Now, in this scripture passage, I hear the same message again, “do you not perceive it?” Pay attention!
You see, God is doing that “new thing” every day. All around me, there is something to see, to hear, to feel, to touch, to taste. Each day is a wonder. Each moment is a gift. Oh, I worry and kvetch without really looking, without understanding.
To trust God with my life, to surrender my will completely, then I must respond with a “yes” to every experience, both difficult and easy. Naturally, I’m speaking of circumstances that are outside of my control (that includes other people). Our children come to us in a variety of versions, some are smart and quick, others are quirky, while still others are broken. But each child is still a gift and part of my journey, part of whole. The weather, the illness, the accident, the villain, or the animal, whatever, I cannot know ahead of time their impacts on my life, but when those moments happen, can I embrace the pain and the sorrow, knowing them as part of the paradoxes of life?
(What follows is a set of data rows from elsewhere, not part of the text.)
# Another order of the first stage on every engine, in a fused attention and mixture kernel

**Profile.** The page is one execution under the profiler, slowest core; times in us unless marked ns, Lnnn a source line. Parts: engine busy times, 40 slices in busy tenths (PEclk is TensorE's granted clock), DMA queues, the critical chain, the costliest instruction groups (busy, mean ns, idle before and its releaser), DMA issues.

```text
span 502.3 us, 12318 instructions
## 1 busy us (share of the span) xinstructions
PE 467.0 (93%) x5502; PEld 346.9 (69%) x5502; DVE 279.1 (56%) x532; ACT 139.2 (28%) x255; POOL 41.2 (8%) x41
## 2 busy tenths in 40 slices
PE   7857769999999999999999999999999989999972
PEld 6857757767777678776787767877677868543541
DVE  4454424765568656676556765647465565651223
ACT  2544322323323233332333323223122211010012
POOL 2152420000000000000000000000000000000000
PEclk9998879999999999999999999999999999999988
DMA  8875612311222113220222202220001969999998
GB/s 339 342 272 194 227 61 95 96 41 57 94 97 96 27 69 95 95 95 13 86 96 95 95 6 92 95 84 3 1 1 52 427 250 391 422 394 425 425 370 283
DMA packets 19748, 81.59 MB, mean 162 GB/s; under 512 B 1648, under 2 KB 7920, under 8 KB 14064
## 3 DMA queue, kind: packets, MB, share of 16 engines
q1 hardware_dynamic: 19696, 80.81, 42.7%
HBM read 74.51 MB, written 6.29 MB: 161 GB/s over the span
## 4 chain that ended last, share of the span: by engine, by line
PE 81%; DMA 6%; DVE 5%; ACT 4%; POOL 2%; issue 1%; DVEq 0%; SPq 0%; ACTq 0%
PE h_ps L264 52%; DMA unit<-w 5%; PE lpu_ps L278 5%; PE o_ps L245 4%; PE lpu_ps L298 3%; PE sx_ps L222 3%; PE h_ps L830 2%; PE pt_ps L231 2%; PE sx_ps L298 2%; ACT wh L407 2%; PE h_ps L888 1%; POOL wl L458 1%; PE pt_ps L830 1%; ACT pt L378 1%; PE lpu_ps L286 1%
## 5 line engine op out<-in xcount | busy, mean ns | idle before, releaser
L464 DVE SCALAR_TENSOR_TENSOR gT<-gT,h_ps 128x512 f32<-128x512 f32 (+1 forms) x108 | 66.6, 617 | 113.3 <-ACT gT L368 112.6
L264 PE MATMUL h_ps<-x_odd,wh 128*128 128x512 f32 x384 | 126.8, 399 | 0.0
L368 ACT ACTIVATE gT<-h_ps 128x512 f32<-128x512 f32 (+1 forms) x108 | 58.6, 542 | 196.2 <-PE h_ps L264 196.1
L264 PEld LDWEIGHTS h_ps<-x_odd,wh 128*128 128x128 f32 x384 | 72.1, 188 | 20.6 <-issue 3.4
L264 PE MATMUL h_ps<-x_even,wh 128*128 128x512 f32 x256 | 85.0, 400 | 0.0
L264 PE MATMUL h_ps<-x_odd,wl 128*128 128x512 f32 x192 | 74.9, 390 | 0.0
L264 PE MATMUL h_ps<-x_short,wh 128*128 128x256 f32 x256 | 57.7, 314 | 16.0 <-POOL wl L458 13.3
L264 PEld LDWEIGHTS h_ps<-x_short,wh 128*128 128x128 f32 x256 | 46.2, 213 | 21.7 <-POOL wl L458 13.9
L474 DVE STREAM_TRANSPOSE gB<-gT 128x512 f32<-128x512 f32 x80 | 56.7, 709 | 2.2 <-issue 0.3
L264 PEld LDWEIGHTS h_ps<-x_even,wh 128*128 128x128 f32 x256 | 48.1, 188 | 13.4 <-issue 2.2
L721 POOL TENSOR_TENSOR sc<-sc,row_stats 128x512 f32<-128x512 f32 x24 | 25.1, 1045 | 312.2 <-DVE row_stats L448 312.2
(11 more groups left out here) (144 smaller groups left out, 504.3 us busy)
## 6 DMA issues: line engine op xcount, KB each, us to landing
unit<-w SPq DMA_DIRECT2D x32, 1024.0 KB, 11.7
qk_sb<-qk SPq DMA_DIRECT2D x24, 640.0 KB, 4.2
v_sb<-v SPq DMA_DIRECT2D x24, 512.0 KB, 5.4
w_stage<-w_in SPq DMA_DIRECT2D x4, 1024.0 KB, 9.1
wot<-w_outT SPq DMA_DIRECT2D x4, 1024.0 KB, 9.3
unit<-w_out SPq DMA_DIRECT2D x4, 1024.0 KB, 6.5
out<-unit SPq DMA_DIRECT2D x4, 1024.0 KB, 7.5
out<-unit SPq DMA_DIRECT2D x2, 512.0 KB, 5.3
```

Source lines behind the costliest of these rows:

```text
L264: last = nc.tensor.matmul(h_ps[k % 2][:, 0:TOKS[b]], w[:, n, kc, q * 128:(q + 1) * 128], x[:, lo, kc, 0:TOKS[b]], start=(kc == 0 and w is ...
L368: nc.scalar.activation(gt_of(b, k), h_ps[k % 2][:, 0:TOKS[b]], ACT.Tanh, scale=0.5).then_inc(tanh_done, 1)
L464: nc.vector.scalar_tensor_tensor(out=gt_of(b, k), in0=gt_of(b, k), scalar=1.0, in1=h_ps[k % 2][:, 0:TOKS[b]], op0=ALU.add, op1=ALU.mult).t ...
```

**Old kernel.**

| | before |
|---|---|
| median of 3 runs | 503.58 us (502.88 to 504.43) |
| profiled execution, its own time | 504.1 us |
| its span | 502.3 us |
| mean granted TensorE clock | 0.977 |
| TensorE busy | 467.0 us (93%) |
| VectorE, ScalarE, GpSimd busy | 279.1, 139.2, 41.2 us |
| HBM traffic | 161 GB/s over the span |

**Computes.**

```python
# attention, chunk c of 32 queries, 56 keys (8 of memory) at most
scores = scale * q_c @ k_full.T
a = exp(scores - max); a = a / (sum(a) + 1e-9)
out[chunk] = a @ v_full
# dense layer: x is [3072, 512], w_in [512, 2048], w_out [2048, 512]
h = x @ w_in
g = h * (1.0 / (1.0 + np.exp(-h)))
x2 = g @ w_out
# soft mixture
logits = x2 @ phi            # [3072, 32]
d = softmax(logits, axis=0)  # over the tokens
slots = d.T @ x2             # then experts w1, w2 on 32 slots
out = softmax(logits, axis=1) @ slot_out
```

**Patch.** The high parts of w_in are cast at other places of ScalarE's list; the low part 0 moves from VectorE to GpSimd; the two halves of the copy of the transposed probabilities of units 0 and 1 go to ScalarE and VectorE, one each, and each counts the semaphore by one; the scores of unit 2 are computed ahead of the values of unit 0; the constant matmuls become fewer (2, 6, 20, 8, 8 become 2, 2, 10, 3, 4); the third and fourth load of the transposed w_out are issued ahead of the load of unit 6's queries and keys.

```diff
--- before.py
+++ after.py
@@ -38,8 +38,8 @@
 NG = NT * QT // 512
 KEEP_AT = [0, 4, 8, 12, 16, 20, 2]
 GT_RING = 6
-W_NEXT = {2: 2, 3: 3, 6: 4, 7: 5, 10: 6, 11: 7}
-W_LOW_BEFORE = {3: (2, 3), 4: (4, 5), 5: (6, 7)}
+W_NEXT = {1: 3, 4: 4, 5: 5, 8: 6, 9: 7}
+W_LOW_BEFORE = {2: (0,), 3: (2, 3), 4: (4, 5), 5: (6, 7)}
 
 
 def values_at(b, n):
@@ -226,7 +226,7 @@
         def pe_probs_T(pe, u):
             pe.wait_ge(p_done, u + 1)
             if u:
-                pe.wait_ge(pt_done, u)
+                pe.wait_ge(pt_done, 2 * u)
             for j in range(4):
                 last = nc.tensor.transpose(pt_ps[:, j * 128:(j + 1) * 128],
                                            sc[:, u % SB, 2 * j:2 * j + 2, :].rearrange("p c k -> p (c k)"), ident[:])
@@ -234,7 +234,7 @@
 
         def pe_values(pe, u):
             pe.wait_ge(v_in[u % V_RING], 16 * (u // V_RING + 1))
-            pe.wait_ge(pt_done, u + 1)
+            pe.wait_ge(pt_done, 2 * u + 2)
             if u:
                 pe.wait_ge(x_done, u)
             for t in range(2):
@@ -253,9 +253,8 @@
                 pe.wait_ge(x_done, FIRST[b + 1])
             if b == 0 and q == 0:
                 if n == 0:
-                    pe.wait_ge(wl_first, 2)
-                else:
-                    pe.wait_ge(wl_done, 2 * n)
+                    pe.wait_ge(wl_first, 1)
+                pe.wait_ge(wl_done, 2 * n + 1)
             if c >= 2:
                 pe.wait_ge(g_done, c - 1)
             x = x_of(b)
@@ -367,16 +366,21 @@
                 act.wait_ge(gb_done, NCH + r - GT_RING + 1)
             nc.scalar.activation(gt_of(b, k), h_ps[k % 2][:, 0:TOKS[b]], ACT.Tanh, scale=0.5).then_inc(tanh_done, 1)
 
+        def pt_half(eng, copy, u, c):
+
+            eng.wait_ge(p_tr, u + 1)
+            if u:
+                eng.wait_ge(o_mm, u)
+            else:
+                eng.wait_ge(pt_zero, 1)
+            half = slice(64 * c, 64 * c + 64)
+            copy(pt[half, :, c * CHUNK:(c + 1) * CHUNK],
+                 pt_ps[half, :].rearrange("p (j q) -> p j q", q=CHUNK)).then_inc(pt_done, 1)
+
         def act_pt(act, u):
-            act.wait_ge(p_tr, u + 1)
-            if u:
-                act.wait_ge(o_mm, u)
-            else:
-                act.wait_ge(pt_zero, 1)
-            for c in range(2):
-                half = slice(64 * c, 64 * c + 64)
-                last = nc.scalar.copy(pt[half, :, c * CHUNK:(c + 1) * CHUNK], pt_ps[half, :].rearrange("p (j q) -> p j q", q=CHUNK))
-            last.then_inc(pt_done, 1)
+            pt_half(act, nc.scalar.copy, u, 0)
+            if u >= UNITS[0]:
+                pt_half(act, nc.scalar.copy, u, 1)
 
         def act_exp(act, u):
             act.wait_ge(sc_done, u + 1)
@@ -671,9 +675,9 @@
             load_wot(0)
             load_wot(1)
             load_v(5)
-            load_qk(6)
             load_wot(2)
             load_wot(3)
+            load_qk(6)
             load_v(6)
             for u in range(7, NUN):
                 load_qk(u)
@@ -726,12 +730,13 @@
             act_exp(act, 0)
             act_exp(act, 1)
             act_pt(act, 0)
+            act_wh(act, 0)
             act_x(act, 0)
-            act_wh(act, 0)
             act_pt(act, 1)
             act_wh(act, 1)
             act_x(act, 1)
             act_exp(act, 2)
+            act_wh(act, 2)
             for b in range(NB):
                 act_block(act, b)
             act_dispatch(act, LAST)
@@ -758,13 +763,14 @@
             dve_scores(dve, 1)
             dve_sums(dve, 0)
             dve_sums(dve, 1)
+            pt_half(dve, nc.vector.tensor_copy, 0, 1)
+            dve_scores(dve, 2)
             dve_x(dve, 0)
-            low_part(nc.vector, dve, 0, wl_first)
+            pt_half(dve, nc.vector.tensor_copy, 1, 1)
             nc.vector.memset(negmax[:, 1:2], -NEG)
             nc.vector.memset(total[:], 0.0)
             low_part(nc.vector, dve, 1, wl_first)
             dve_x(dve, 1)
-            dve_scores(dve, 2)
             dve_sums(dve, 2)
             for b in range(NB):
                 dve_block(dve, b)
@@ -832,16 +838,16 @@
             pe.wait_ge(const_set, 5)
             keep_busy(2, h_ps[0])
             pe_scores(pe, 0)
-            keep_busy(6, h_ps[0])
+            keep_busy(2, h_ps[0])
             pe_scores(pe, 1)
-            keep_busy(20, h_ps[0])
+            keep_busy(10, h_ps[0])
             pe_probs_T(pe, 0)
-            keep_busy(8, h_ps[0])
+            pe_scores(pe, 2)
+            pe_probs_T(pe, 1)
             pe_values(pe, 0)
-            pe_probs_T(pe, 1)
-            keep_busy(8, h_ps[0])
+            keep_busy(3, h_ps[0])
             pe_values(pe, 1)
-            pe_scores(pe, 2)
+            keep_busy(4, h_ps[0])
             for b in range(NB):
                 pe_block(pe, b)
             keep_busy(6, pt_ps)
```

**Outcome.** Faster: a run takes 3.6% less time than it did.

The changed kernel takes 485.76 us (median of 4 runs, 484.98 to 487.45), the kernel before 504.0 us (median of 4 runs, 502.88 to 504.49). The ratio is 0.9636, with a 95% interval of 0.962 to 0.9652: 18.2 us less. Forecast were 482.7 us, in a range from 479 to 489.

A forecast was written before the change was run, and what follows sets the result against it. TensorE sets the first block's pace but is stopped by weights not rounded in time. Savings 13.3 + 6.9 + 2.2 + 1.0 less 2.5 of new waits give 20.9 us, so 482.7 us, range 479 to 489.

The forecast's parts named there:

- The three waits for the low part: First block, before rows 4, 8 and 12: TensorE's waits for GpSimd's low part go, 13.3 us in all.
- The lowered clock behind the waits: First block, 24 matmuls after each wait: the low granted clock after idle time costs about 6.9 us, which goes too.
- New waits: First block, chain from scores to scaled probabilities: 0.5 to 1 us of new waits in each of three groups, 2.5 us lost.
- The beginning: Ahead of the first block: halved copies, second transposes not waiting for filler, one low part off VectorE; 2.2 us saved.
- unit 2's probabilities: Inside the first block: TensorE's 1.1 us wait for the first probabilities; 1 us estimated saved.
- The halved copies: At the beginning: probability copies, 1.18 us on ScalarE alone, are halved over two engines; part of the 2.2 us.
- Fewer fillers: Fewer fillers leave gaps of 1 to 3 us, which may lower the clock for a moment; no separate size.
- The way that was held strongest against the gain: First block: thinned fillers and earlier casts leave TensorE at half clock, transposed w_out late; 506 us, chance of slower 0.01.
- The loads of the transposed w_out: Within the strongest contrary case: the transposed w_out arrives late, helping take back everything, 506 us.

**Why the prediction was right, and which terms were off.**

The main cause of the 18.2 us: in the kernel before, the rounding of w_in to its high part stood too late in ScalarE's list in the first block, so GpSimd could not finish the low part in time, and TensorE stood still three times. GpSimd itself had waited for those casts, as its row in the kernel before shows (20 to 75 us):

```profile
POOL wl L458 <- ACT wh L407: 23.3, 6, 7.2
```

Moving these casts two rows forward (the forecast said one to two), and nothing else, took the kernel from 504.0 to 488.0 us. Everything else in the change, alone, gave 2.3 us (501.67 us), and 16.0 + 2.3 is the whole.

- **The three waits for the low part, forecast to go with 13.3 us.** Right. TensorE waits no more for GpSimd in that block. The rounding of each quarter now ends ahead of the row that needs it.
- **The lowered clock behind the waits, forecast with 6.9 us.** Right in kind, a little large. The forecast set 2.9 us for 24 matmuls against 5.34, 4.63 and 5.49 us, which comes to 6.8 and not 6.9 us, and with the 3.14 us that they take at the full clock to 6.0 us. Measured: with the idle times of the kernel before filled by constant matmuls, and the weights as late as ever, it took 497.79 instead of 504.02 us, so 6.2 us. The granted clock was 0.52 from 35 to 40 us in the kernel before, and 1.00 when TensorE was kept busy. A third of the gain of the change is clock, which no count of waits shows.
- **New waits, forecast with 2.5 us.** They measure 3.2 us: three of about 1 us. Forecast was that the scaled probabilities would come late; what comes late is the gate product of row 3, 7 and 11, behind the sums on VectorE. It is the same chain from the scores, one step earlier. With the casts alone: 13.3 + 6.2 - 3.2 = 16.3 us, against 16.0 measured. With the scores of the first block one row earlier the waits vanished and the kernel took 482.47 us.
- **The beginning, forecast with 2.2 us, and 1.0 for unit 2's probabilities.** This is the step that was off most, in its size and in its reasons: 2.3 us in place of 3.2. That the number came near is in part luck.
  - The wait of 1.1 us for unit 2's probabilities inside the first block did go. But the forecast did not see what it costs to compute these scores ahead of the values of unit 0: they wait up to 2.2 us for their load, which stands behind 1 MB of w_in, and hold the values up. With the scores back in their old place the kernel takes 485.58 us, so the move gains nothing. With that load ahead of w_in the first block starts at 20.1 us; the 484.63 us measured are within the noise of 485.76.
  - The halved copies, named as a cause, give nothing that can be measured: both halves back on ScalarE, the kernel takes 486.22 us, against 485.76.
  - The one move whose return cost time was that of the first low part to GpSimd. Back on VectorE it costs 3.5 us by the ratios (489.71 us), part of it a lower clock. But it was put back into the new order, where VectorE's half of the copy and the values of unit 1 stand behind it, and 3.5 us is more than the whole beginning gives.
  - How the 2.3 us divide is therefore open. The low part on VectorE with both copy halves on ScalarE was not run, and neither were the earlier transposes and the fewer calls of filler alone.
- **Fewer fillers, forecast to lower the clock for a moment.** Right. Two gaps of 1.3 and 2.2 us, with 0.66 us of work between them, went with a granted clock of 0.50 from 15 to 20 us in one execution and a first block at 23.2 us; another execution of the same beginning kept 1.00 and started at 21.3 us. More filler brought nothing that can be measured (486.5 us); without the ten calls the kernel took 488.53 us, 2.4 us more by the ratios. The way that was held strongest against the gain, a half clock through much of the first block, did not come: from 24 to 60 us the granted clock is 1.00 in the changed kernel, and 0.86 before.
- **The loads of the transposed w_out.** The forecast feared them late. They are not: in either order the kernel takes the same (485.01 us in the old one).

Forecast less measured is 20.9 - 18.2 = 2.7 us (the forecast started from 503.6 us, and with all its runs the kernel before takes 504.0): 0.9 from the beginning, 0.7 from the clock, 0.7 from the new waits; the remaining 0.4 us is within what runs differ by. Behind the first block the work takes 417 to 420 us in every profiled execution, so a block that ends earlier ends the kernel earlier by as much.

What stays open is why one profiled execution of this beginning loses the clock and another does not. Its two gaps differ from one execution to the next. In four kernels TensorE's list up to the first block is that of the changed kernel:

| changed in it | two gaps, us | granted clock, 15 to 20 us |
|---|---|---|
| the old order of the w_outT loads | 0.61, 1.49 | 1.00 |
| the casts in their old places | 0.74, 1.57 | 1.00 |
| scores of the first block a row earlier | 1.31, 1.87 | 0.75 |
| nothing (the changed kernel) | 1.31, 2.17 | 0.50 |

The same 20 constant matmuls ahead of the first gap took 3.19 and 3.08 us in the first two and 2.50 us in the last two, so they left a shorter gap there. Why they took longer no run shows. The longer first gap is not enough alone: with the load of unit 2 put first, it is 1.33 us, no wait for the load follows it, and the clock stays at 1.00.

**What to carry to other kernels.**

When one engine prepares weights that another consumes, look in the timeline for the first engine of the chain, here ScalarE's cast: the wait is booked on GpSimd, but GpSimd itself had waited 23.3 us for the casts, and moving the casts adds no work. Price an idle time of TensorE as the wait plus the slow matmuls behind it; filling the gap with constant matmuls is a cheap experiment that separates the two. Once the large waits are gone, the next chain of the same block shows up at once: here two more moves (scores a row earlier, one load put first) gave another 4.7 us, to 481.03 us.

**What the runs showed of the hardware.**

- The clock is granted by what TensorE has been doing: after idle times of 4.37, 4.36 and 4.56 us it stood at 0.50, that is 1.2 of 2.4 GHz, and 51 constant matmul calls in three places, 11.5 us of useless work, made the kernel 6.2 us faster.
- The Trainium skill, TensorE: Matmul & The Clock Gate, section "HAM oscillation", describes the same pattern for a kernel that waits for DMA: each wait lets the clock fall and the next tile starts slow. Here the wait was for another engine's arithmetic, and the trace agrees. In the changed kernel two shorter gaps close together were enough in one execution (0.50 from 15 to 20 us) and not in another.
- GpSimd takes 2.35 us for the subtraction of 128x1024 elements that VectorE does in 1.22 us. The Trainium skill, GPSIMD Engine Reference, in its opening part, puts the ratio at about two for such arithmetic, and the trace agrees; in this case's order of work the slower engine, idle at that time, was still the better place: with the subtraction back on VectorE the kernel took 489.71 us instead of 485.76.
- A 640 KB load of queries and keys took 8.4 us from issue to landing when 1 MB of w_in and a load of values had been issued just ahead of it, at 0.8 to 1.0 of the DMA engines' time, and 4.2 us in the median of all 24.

And even when I do choose, when I do “control” the times and then, perhaps, suffer regret, isn’t it time to let go of those disappointments? After all, it’s done. The minutes are still passing. And the “new thing” or the “new way” is still to come, maybe like a flash flood in the desert.
It’s the fractured dreams that are often the hardest to release. Those dreams of childhood or even our early twenties, when we imagined our success and notoriety, our personal paparazzi, our brilliance. I know I focused more on the results and the fruit that could have been instead of the process, the gifts I had to give. And so I kept plowing the old field, not realizing and not noticing the field beyond, the path beside, the hanging vines.
But all that being said, I am paying attention now. Right now. In this moment, this day. I see.